● Task objective:
Take the data below and extract the lines from the one with "The program has" to the one with "Core 0: PE is", inclusive, exactly as written.

**** Data extract ****

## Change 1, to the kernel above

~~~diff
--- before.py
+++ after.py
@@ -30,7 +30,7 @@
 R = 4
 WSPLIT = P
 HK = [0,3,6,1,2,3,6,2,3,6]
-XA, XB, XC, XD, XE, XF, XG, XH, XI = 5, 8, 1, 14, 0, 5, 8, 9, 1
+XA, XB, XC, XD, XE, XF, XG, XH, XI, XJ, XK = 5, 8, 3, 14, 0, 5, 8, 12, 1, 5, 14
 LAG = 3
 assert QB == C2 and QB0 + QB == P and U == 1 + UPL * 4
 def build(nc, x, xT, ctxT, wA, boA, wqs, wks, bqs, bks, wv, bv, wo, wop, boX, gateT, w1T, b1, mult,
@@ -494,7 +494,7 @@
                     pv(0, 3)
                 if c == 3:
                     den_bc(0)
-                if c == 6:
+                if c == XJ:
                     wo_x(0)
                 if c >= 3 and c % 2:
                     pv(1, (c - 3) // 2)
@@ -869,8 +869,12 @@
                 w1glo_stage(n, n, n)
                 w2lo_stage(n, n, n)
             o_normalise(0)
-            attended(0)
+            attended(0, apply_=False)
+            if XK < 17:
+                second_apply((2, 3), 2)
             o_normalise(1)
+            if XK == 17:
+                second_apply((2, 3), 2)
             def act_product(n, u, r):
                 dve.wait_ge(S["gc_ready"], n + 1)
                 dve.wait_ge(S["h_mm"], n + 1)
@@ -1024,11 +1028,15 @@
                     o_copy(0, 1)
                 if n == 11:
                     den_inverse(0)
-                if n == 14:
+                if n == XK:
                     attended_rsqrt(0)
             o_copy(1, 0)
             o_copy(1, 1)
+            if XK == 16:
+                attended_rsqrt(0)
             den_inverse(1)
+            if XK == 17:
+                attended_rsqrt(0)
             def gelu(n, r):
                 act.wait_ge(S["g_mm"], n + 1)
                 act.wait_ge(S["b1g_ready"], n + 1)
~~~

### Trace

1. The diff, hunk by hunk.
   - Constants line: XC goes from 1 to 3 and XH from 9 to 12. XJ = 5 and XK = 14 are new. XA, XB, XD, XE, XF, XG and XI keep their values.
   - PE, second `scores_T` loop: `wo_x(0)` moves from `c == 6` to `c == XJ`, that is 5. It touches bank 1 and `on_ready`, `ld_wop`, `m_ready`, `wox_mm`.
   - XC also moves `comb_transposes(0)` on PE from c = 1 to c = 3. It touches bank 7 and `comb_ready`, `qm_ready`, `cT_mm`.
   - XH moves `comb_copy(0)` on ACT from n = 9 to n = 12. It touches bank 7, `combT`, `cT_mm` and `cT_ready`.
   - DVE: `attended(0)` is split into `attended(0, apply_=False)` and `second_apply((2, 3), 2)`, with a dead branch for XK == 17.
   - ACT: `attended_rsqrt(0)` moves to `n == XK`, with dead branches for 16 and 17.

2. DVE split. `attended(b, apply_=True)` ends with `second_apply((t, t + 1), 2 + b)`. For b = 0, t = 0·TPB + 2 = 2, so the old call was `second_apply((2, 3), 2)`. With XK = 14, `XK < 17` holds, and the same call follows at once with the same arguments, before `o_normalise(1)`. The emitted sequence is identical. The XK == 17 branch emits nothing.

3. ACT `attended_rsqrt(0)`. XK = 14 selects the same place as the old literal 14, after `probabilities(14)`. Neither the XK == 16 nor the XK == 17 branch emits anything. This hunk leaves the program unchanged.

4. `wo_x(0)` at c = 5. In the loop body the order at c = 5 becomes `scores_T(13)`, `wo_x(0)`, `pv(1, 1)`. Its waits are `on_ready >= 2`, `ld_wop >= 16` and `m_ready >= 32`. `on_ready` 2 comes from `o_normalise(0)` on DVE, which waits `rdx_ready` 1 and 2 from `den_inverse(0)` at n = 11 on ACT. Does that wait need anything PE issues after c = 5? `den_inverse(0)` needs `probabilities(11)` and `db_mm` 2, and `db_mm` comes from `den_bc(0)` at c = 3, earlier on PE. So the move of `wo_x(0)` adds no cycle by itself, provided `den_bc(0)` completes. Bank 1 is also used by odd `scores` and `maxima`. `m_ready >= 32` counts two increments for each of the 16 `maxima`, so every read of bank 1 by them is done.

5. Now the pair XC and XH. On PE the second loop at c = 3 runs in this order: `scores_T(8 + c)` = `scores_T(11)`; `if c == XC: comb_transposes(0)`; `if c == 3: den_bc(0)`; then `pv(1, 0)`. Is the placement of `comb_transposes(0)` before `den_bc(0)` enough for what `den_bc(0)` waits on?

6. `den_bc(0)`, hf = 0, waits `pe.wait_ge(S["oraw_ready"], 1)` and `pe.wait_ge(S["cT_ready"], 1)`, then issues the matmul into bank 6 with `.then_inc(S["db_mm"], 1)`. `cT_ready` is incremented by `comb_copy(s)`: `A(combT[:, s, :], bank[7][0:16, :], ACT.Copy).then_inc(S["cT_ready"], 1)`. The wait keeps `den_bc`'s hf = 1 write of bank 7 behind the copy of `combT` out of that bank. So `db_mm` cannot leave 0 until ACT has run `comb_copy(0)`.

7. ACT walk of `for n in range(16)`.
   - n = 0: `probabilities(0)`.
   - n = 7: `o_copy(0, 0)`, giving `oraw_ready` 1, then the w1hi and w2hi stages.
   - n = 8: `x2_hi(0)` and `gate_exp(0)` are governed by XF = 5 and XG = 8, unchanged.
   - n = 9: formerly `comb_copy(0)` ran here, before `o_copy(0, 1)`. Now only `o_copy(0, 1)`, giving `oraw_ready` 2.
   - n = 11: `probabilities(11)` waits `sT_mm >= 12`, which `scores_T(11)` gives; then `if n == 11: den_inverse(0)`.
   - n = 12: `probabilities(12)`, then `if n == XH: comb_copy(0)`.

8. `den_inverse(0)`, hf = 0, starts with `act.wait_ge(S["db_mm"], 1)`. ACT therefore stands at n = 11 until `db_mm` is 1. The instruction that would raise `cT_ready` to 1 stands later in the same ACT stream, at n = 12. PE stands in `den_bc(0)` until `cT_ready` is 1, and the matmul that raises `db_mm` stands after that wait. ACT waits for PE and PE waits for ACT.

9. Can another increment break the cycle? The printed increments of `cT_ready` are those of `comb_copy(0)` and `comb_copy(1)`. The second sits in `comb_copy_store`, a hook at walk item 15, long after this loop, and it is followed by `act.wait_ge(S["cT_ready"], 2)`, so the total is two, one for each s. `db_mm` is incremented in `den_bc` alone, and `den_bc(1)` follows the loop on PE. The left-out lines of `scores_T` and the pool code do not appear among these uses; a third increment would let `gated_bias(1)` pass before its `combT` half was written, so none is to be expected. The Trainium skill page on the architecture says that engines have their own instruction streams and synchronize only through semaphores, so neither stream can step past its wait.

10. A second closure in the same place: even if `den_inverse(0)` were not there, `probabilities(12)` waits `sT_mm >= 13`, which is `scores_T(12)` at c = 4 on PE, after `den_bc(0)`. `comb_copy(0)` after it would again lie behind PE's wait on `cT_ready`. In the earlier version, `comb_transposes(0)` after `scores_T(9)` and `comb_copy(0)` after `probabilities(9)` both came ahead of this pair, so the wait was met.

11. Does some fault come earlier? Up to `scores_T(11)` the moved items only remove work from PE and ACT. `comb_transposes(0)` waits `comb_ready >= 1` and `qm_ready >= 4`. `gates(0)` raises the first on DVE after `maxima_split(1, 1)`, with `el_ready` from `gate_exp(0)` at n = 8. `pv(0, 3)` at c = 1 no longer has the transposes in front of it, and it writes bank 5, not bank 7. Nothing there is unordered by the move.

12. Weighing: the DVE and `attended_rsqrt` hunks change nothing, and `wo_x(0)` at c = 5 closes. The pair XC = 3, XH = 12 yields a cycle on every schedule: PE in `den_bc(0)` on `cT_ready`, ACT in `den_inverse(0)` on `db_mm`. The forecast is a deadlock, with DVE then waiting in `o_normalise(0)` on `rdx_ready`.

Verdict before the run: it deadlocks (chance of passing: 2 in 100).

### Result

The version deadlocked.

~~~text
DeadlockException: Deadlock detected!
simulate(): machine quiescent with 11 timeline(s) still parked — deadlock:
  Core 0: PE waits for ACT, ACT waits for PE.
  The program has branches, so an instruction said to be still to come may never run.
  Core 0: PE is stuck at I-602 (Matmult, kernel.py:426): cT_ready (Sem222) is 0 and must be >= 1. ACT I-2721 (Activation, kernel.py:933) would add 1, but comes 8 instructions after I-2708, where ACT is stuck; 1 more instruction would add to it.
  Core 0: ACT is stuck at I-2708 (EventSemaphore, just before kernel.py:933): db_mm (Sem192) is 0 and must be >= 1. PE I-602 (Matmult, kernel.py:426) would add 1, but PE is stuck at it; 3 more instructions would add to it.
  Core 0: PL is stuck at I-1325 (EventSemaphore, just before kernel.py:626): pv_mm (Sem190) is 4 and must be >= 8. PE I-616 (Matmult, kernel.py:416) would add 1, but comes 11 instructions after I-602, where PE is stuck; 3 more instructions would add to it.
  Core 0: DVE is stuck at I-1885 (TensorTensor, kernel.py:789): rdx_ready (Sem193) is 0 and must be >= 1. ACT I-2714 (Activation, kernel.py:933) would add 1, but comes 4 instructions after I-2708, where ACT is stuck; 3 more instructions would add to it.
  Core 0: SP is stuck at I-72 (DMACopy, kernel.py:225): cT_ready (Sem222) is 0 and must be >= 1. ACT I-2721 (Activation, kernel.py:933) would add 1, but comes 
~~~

****

● Exercise solution:
  The program has branches, so an instruction said to be still to come may never run.
  Core 0: PE is stuck at I-602 (Matmult, kernel.py:426): cT_ready (Sem222) is 0 and must be >= 1. ACT I-2721 (Activation, kernel.py:933) would add 1, but comes 8 instructions after I-2708, where ACT is stuck; 1 more instruction would add to it.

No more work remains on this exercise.